Years in Tampa Bay
Articulate Labs is based in Dallas, TX.
Co-founder and CEO of Articulate Labs.
What do you do?
We develop medical devices that help turn everyday activity into on-the-go, convenient rehabilitation assistance.
Why do you do it?
I’m very stubborn, I’ll see this to completion. I’m very focused on getting this into market and onto the knees of people who can make use of it. But the other part is, this does genuinely have exciting potential for helping people. It doesn’t have to be just for knees. This is extensible to other joints to other musculoskeletal conditions – stroke rehabilitation, multiple sclerosis.
What was your Catalyst? (How did you get started?)

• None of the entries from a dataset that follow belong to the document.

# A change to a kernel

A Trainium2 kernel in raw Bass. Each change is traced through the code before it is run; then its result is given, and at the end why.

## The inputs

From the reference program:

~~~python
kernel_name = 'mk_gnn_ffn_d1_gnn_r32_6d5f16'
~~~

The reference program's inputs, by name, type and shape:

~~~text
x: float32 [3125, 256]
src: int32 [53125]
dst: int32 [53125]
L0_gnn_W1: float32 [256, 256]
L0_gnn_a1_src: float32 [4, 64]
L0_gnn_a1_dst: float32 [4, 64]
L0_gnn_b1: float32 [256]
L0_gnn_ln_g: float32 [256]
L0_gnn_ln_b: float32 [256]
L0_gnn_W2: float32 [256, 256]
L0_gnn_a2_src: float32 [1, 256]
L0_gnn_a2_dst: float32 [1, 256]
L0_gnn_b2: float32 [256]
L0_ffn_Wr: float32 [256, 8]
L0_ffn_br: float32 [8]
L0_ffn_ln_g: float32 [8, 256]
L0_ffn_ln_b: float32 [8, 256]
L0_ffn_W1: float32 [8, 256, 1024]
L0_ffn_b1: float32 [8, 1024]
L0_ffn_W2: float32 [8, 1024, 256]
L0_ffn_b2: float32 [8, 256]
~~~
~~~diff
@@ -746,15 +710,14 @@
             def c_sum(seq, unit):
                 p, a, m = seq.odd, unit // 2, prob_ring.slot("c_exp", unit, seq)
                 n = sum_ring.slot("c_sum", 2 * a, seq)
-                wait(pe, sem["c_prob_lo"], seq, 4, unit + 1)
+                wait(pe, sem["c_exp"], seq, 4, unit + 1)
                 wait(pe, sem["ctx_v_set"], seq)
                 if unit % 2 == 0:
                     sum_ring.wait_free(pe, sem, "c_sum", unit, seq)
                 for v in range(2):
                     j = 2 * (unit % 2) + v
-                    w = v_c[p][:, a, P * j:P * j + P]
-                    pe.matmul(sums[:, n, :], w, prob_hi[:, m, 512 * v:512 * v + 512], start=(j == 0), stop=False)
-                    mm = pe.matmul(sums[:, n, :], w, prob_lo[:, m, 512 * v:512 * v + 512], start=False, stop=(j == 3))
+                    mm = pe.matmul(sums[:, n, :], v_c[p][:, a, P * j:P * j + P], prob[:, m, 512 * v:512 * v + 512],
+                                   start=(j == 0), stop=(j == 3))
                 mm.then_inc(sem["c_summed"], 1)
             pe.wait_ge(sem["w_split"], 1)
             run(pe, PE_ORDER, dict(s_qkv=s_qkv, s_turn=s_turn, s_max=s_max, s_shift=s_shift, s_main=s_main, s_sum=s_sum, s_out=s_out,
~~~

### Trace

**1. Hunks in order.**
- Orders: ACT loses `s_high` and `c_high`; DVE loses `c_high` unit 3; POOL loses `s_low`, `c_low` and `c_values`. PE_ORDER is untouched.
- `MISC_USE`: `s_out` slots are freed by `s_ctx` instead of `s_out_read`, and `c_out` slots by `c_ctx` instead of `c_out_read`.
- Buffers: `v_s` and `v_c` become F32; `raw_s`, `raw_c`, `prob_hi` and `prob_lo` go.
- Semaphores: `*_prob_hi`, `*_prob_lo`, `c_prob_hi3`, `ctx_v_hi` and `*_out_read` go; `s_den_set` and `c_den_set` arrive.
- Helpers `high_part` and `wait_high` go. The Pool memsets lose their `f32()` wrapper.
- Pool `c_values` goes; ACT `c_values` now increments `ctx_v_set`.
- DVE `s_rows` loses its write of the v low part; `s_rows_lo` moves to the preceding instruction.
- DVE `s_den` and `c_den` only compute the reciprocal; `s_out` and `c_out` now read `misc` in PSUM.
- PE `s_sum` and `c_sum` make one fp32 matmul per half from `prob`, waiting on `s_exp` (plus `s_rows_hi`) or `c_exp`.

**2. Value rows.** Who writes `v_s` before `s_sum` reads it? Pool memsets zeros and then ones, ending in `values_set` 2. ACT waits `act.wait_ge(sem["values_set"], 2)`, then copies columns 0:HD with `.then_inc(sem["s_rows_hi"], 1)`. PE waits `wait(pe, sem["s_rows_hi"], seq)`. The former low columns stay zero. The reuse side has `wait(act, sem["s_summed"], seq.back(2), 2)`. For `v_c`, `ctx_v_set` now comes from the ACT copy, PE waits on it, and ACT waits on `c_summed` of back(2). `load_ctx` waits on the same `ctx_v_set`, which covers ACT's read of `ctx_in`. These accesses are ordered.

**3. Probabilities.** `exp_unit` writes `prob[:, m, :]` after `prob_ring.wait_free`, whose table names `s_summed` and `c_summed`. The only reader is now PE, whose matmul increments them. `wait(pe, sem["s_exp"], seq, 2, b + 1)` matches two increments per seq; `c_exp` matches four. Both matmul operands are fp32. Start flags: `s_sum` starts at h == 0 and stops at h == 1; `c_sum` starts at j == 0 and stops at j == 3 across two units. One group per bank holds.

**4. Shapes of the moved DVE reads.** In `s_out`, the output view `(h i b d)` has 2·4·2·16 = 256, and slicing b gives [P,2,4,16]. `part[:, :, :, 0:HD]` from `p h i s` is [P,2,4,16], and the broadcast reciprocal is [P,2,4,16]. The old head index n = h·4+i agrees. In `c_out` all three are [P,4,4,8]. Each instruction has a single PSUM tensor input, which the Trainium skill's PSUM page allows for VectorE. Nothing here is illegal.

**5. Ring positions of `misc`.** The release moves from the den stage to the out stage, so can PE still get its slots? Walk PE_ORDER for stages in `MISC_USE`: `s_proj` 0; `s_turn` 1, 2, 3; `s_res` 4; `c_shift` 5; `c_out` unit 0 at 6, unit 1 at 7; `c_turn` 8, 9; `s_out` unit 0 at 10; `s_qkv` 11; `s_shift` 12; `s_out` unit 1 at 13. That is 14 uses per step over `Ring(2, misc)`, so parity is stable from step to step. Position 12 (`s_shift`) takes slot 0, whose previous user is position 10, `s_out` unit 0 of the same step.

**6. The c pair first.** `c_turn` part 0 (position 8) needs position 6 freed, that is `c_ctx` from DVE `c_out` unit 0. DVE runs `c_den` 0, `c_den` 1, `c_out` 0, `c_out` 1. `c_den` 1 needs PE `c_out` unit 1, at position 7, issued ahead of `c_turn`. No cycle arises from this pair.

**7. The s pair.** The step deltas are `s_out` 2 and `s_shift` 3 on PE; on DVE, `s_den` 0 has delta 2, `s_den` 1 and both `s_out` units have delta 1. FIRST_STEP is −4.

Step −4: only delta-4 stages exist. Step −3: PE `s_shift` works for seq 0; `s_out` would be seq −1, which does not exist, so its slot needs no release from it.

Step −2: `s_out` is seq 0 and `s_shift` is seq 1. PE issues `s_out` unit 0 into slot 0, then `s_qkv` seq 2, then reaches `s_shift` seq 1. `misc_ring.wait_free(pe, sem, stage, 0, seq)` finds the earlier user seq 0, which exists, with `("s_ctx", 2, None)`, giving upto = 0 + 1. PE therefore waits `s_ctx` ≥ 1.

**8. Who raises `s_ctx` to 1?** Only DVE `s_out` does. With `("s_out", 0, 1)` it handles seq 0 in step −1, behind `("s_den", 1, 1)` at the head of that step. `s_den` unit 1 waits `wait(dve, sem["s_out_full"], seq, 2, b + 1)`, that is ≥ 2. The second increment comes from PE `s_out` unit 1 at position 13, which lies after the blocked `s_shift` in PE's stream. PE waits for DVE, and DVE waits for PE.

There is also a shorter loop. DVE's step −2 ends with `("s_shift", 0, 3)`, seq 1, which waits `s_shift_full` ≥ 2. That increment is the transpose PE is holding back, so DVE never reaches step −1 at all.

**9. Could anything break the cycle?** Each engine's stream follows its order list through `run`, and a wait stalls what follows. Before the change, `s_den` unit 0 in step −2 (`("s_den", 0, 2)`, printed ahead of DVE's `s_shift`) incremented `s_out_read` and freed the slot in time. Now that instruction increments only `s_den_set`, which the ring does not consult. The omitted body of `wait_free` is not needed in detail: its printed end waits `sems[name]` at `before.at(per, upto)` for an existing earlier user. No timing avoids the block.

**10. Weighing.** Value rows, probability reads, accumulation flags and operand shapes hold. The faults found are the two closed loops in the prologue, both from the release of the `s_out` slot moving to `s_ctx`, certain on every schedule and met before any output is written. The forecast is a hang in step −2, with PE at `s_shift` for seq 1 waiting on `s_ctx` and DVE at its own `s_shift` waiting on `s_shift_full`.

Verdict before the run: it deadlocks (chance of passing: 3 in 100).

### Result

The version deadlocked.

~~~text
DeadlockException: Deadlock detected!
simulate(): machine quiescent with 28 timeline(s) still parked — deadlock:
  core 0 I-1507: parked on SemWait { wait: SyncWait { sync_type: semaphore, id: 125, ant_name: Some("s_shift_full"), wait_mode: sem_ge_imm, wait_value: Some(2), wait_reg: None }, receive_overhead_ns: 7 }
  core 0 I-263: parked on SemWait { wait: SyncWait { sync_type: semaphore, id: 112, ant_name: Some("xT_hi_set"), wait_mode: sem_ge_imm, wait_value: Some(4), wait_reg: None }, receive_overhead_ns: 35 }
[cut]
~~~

Our story started with my partner Herbie Kirn, who survived a motorcycle accident but lost his right foot, which led to him putting a lot more weight on his left leg. He wore down the cartilage in that knee and was at a state where he was advised to get his knee replaced, but he was too young for it and was advised to put off that surgery for as long as possible. He found physical therapy to be the most effective, but couldn’t get to all of the physical therapy that he needed. He wondered, “Why can’t I have some of the things I’m using at physical therapy – why can’t that follow me? Why do I have to come to it?”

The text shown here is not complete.